Aumentando seu ataque contra o Hamas, Israel atingiu a Faixa de Gaza com centenas de ataques aéreos em um único dia, disseram autoridades israelenses na terça-feira, e autoridades em Gaza controlada pelo Hamas disseram que foi o dia mais mortal para os palestinos desde o início do conflito.
Não foi possível verificar de forma independente as alegações, mas era claro que mesmo antes de os soldados israelitas terem colocado os pés no enclave palestiniano para retaliar o ataque do Hamas em Israel, em 7 de Outubro, um desastre humanitário em Gaza estava a piorar a cada dia.

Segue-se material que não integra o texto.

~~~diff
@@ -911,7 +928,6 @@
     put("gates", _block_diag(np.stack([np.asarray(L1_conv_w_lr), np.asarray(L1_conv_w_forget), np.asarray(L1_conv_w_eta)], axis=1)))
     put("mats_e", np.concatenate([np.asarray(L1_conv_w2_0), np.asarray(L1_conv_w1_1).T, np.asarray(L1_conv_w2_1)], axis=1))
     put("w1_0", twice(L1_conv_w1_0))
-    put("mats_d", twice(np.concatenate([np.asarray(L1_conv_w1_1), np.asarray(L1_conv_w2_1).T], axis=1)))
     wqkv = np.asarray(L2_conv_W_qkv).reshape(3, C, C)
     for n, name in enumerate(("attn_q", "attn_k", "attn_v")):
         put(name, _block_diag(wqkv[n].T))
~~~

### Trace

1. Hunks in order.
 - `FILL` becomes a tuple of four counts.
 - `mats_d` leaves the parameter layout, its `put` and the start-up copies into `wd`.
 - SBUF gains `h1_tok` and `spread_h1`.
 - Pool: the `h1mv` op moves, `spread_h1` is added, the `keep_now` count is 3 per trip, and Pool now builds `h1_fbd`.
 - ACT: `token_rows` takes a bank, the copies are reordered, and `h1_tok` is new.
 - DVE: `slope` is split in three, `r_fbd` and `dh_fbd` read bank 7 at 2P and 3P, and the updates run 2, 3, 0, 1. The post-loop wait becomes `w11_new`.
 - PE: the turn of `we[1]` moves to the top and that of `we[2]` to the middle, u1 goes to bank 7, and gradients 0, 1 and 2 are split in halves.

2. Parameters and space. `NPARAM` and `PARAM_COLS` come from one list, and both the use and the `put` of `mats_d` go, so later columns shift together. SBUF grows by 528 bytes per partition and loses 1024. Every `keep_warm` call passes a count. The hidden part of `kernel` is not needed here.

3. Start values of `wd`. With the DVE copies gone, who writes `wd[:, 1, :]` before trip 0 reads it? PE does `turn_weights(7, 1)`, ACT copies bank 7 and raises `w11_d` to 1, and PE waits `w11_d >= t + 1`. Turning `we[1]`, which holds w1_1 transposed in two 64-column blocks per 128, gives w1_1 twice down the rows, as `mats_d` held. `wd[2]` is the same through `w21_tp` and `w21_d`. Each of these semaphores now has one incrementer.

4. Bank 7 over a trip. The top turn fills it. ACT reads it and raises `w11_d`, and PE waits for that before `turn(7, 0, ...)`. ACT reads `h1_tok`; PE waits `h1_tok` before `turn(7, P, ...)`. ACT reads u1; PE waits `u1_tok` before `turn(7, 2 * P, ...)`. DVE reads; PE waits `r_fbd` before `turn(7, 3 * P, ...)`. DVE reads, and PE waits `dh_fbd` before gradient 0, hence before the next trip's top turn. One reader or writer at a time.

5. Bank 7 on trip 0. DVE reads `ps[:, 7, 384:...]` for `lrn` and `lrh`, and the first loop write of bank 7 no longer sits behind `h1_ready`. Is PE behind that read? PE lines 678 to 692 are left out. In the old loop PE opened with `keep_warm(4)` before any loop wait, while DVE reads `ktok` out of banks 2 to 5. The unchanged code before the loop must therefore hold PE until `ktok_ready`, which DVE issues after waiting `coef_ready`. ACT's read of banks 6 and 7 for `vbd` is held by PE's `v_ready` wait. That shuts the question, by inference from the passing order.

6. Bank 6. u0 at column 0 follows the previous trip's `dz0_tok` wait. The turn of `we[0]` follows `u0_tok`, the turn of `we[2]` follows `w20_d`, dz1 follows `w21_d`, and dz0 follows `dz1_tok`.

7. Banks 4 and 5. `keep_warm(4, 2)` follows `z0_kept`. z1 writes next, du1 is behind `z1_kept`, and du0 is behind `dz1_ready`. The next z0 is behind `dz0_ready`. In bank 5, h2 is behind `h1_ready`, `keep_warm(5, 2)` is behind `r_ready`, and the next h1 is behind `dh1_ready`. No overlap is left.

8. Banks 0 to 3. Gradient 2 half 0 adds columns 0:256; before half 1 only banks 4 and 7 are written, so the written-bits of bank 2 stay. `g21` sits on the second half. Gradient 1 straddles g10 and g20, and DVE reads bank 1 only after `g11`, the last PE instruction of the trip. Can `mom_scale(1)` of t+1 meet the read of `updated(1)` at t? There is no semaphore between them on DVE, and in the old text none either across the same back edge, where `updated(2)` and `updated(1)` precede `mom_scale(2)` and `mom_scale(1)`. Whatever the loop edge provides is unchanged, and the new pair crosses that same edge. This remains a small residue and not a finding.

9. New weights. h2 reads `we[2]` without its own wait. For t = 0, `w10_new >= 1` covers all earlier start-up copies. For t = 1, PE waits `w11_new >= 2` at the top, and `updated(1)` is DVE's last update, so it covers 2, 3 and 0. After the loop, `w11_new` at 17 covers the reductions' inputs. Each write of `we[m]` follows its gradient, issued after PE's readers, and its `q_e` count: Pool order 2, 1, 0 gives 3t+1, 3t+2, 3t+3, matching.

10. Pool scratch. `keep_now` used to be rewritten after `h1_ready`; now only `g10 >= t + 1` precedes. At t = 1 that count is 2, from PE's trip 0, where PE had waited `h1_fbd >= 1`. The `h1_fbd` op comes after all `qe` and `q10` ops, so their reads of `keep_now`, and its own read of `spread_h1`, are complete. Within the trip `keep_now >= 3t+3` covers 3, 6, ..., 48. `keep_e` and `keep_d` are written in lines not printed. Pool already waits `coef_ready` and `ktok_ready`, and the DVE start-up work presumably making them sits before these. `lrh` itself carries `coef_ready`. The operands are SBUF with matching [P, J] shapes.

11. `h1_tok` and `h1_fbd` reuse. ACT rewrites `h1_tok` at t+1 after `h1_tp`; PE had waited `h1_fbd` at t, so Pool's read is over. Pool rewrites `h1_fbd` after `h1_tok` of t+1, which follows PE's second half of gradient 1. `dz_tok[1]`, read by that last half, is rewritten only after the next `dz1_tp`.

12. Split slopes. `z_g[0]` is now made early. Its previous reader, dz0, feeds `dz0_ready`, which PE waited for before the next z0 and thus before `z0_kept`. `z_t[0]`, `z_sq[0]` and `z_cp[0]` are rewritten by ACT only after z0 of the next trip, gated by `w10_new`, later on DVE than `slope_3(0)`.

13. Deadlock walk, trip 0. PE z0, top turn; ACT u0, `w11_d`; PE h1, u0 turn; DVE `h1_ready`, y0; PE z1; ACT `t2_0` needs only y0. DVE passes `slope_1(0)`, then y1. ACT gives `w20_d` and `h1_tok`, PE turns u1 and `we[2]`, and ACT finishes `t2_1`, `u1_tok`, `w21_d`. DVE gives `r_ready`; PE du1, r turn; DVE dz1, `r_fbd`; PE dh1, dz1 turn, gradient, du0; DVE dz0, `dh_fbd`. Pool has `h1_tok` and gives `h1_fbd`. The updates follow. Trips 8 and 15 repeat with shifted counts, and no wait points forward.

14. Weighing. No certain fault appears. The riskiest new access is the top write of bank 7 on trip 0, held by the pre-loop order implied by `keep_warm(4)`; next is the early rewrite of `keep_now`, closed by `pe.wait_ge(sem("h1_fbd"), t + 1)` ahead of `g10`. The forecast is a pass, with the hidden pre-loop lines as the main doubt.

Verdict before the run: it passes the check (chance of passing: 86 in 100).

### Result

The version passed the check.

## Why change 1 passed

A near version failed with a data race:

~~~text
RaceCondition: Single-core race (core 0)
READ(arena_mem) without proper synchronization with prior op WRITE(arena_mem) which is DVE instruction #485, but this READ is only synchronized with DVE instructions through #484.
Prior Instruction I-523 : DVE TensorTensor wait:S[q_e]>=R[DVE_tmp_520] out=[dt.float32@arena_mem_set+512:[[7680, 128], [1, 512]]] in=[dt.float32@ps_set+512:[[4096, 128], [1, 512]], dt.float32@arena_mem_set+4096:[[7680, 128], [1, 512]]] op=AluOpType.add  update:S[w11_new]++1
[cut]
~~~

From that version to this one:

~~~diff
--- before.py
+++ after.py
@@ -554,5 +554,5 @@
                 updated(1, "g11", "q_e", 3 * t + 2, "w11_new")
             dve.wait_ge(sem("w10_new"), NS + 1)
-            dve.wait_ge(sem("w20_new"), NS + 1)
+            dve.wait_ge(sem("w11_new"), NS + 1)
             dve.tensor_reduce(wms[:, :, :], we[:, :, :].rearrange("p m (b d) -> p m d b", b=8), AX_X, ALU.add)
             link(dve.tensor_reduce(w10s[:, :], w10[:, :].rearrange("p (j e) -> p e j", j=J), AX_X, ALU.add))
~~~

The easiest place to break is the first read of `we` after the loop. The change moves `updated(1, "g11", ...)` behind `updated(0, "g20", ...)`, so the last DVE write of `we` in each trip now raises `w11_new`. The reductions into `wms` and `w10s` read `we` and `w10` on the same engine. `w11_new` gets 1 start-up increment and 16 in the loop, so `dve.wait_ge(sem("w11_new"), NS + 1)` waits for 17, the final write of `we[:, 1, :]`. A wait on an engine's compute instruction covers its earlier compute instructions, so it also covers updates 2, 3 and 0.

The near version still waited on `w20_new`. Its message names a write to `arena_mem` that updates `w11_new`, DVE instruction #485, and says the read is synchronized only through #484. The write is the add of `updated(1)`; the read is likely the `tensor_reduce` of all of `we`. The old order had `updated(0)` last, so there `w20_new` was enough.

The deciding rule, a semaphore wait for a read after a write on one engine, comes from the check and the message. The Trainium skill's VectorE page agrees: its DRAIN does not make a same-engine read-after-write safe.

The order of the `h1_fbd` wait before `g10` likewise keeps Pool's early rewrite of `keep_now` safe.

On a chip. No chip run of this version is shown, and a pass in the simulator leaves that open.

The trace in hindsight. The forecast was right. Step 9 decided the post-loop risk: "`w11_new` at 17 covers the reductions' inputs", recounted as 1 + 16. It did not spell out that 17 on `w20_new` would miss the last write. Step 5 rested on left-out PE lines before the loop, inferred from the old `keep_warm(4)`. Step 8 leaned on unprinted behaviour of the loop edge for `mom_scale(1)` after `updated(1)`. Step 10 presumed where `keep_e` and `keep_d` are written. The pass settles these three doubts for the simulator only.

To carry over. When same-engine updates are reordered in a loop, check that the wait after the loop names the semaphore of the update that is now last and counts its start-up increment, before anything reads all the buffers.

Se uma solução diplomática for possível, houve poucos sinais disso na terça-feira nas Nações Unidas, onde diplomatas passaram o dia emitindo apelos fúteis por um cessar-fogo e denúncias amargas.
O ministro das Relações Exteriores de Israel, Eli Cohen, começou seu discurso ao Conselho de Segurança exibindo fotos de crianças israelenses sequestradas quando homens armados do Hamas e militantes aliados invadiram cidades e bases militares, atirando em sua maioria civis desarmados e fazendo reféns. “Tenho que lembrar e nunca deixar você esquecer”, disse ele.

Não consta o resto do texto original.